* What the task requires: Among the entries below, please show each line that carries the word "ones".

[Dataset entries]

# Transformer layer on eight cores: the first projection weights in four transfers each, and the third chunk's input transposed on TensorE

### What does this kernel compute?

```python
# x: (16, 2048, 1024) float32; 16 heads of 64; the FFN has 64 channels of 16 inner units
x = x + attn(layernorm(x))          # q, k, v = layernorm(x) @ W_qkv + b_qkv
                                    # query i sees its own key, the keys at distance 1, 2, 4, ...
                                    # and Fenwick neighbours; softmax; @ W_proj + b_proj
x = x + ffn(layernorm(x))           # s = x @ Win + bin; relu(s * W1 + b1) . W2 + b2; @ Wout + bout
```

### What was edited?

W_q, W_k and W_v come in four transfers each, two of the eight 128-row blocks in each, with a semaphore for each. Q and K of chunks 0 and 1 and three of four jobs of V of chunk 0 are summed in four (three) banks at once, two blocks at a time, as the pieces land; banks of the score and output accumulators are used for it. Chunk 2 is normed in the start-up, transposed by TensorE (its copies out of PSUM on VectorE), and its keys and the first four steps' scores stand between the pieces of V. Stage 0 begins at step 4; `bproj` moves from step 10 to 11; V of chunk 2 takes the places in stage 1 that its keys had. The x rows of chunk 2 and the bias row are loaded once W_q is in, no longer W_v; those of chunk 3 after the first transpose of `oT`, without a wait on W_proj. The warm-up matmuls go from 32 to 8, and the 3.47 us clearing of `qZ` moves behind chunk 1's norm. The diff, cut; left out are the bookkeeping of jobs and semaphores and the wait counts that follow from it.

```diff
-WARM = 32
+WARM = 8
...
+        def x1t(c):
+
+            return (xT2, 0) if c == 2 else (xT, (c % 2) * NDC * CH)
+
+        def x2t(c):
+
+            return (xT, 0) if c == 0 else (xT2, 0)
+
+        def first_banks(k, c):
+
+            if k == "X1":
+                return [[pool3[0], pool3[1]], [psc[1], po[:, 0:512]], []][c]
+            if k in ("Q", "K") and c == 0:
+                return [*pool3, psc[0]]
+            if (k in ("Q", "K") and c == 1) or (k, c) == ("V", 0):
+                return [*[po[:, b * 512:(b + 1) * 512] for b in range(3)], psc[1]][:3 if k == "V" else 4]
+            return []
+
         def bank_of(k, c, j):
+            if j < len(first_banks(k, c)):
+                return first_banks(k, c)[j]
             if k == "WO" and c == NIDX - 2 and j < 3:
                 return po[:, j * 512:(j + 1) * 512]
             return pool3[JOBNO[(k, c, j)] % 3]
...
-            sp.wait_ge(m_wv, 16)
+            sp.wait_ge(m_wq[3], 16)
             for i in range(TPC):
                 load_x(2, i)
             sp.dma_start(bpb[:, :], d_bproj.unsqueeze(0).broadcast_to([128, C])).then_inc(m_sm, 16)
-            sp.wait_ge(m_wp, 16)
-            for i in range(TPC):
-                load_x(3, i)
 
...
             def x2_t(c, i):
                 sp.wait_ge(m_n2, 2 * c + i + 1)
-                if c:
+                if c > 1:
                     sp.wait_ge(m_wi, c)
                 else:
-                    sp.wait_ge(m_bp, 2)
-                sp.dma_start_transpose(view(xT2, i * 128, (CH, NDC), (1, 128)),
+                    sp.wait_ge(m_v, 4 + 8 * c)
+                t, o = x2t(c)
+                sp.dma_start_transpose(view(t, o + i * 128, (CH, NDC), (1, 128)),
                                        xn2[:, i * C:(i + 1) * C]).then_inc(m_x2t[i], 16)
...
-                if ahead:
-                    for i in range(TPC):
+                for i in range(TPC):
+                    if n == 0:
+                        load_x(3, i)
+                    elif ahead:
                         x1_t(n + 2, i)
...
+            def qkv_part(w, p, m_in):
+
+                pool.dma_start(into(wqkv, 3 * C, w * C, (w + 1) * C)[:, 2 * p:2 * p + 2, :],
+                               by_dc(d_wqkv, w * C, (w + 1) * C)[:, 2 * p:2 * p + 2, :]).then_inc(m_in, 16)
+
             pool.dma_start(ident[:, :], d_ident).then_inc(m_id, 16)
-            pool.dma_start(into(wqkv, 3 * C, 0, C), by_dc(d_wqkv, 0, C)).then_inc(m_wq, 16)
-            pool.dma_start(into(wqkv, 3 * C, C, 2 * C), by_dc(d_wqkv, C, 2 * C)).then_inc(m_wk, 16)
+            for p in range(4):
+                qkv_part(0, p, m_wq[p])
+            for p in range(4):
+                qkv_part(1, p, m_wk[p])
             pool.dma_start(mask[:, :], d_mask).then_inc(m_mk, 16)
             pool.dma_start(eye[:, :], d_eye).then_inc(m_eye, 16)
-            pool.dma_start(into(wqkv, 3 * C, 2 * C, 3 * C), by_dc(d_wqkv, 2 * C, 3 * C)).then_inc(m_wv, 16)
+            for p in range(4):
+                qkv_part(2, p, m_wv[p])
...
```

* * *

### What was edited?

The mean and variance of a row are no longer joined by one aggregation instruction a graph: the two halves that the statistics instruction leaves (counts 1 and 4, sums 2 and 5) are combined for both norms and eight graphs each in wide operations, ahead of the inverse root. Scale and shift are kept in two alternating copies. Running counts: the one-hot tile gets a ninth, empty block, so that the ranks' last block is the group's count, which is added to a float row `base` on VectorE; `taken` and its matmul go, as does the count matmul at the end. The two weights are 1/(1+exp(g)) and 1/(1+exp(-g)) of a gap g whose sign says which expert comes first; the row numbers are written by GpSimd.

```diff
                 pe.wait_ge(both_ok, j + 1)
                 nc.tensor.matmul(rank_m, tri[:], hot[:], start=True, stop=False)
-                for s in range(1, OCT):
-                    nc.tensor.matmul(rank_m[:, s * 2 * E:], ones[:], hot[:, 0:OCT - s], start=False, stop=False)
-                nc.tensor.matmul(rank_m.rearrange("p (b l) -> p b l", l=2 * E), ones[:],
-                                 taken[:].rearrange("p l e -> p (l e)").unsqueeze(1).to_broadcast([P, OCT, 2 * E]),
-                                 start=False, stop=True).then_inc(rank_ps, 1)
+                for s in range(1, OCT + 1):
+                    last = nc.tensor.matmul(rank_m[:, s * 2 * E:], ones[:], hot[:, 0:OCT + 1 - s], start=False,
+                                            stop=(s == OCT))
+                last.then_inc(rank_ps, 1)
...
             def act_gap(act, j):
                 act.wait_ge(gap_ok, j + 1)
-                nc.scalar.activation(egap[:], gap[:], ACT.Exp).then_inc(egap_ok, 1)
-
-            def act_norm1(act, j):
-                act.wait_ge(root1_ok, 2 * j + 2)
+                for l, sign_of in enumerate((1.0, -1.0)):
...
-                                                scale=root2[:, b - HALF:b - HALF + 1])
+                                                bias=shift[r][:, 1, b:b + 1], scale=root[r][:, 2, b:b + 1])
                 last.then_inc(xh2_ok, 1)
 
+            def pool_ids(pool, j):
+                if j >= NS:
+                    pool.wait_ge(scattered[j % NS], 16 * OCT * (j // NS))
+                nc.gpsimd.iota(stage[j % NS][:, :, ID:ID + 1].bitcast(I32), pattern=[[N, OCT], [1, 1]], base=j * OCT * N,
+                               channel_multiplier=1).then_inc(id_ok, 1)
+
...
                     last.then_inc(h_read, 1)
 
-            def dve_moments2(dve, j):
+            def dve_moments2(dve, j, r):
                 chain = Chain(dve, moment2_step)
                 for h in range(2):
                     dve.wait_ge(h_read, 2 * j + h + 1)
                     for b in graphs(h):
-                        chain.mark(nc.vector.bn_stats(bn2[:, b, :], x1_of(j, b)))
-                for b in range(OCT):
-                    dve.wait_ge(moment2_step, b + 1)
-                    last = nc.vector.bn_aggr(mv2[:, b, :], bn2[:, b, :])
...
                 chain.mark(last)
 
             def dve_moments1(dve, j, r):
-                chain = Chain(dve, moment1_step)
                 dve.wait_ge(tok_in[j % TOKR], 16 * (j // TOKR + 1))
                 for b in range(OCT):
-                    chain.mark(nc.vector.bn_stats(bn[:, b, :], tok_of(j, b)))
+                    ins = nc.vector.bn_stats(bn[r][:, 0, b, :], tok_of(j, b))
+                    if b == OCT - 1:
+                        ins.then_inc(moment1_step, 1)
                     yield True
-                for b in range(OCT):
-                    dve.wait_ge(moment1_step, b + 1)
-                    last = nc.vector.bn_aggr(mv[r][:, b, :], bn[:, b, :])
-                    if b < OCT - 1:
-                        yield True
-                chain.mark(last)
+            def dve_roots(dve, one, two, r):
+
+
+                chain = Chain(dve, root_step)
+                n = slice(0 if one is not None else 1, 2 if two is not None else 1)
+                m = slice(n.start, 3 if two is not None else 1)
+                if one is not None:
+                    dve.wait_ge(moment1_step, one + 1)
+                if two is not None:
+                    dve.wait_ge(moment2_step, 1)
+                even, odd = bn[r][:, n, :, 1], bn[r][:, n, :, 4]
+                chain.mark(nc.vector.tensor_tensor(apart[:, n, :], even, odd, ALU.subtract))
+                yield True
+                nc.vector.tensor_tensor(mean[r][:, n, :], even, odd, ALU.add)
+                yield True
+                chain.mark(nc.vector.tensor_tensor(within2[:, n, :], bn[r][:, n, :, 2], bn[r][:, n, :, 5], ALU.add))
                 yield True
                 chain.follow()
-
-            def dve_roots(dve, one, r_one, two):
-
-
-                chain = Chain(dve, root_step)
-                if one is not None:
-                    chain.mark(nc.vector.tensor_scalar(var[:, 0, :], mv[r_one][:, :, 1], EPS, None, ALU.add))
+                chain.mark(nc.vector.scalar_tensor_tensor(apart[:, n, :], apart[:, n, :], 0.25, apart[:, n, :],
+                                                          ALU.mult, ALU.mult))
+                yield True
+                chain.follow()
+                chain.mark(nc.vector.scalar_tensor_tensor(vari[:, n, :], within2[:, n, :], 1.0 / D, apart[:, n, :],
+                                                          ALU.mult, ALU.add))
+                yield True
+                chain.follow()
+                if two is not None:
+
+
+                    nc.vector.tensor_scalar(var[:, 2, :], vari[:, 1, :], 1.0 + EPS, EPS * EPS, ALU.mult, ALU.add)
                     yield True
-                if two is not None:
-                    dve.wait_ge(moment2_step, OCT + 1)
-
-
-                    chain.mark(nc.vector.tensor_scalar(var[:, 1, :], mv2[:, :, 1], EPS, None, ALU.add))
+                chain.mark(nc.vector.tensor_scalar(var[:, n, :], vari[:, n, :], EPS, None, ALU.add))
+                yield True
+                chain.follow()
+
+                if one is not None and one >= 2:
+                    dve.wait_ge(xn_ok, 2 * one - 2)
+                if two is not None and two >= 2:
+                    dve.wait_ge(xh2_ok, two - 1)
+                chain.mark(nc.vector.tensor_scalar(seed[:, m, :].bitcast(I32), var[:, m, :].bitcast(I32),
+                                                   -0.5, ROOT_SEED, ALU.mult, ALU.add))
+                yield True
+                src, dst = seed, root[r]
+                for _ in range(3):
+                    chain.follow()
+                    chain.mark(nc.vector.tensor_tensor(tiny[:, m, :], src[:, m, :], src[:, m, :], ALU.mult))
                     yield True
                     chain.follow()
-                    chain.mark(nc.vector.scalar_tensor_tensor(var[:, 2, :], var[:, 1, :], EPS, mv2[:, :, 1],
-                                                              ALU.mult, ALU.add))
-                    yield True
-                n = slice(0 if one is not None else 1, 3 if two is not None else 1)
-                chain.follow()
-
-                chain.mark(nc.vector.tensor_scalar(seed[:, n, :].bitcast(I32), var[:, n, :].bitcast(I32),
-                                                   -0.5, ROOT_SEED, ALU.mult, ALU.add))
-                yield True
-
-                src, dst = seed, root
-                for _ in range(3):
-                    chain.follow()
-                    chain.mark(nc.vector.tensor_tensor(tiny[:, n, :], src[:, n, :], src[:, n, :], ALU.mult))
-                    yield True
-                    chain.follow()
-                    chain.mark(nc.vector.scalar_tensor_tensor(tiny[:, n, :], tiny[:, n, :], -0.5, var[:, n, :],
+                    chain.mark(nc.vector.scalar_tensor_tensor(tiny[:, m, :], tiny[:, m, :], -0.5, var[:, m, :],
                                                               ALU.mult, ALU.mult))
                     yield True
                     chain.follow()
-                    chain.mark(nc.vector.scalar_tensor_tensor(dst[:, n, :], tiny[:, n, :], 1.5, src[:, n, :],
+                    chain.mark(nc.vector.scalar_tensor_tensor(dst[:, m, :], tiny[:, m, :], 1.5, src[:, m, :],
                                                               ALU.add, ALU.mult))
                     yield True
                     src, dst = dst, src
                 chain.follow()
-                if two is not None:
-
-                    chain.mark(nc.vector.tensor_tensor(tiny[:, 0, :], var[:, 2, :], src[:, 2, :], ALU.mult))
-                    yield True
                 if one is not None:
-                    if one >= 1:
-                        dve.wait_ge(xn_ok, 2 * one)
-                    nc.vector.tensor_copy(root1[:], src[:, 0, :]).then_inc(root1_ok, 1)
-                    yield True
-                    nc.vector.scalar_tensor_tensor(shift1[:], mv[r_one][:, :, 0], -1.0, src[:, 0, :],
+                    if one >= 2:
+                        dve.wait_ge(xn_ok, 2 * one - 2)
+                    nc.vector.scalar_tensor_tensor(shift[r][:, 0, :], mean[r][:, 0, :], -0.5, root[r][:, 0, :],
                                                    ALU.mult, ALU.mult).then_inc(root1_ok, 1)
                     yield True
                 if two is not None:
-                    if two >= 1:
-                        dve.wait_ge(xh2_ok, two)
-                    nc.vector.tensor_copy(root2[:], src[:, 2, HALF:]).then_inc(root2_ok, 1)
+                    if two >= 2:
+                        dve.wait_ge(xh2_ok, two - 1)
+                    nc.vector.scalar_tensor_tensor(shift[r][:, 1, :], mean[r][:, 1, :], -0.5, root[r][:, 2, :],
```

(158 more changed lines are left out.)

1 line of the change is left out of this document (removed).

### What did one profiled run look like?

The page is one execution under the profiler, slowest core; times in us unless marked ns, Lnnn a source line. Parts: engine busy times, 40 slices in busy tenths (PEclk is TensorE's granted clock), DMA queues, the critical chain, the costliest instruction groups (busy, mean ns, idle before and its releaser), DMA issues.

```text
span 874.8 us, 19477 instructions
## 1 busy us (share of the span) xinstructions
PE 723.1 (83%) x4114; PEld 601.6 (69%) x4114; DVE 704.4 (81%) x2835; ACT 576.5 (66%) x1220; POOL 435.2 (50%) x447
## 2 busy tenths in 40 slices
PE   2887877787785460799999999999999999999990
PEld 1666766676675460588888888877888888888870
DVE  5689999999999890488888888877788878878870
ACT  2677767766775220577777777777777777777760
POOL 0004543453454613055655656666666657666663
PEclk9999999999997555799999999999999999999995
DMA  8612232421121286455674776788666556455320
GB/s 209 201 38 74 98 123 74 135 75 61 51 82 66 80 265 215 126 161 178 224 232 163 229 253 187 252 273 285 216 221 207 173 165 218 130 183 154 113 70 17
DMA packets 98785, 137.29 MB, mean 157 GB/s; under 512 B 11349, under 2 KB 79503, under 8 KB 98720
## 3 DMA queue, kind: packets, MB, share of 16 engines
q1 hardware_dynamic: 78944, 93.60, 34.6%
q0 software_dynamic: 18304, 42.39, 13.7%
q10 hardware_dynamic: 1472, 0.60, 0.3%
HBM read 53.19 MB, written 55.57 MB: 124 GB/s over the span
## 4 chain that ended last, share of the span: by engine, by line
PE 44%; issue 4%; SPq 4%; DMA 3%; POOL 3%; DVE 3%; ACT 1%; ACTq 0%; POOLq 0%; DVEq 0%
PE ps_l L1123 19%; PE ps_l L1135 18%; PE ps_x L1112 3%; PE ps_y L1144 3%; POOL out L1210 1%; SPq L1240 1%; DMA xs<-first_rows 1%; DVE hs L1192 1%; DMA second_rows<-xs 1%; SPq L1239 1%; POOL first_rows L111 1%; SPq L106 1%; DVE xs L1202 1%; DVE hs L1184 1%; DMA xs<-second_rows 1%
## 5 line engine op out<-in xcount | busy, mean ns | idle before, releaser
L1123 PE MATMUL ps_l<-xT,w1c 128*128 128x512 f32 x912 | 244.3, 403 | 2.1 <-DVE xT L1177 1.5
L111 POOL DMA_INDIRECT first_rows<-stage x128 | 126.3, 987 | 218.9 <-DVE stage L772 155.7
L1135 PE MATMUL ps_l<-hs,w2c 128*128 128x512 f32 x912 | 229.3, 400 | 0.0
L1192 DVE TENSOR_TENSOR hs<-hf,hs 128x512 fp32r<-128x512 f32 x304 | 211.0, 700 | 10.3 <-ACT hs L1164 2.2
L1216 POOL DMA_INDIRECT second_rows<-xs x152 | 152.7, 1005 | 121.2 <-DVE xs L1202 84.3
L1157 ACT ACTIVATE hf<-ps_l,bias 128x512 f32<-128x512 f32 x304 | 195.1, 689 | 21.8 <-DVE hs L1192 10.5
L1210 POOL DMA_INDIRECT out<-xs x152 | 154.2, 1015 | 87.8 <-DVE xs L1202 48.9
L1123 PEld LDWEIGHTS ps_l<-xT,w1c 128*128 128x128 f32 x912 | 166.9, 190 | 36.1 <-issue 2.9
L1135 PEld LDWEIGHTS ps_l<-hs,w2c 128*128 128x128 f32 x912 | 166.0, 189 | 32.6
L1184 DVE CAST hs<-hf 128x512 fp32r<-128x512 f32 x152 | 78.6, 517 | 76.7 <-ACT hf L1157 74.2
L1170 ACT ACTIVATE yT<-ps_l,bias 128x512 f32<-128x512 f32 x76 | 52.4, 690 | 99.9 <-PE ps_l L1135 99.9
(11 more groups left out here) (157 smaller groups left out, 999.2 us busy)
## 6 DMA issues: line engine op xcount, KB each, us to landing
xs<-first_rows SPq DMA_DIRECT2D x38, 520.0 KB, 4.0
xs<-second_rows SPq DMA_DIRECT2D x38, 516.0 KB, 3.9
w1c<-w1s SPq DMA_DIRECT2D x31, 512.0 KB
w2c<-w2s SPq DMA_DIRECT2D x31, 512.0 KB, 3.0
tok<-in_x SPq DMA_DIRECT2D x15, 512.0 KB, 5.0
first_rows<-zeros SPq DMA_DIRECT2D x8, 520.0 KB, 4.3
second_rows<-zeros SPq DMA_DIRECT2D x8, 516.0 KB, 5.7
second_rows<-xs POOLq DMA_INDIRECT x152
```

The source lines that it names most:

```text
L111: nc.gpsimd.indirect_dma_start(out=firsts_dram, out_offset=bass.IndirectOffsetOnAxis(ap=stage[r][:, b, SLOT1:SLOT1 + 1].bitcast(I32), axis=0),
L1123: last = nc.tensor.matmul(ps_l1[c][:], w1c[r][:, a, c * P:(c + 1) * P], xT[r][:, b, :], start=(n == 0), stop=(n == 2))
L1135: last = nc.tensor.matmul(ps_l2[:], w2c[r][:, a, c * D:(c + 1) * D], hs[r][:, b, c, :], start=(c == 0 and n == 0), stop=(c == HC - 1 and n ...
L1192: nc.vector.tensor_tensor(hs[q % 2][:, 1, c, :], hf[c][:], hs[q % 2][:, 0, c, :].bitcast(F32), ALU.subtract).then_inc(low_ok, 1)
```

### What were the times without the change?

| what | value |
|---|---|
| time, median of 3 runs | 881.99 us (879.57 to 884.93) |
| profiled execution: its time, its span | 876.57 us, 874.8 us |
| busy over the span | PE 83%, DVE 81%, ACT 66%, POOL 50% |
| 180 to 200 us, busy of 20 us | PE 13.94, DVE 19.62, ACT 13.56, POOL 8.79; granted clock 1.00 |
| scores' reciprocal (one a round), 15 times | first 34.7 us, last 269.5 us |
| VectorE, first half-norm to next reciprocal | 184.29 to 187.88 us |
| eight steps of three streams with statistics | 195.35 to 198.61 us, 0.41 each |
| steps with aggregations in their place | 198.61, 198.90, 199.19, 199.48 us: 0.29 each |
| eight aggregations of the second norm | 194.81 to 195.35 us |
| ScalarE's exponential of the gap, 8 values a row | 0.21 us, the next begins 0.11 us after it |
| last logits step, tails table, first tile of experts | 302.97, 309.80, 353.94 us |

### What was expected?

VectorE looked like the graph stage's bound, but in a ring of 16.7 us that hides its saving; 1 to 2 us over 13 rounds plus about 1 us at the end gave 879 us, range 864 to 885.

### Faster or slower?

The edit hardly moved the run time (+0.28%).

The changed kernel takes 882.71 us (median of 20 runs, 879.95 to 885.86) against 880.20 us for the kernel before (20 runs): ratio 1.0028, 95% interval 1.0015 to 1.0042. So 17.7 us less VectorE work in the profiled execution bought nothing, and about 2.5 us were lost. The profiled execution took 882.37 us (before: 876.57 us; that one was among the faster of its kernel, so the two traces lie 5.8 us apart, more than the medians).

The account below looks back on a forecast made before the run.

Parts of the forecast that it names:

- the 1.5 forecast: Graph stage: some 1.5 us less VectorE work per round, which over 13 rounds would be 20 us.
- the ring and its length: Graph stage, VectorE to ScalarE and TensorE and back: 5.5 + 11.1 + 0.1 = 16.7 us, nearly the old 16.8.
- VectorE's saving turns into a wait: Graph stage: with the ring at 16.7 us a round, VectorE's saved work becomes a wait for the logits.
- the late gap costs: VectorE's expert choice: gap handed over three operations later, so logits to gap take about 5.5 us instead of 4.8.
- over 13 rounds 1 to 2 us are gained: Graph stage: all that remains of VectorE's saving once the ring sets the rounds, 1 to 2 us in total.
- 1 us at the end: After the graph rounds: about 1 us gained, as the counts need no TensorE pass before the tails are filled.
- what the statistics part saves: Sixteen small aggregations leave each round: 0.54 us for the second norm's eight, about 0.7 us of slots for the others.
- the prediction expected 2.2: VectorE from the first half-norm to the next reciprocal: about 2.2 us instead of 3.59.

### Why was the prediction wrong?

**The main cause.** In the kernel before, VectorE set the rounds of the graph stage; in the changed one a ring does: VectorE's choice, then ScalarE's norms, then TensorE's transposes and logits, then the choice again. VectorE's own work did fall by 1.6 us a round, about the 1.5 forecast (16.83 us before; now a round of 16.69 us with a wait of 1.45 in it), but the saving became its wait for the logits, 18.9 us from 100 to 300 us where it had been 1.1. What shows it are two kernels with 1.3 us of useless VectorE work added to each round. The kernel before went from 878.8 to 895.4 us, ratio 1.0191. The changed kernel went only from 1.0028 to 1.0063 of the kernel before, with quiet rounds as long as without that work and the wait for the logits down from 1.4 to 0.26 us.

* Answer to this task:
-                    nc.tensor.matmul(rank_m[:, s * 2 * E:], ones[:], hot[:, 0:OCT - s], start=False, stop=False)
-                nc.tensor.matmul(rank_m.rearrange("p (b l) -> p b l", l=2 * E), ones[:],
+                    last = nc.tensor.matmul(rank_m[:, s * 2 * E:], ones[:], hot[:, 0:OCT + 1 - s], start=False,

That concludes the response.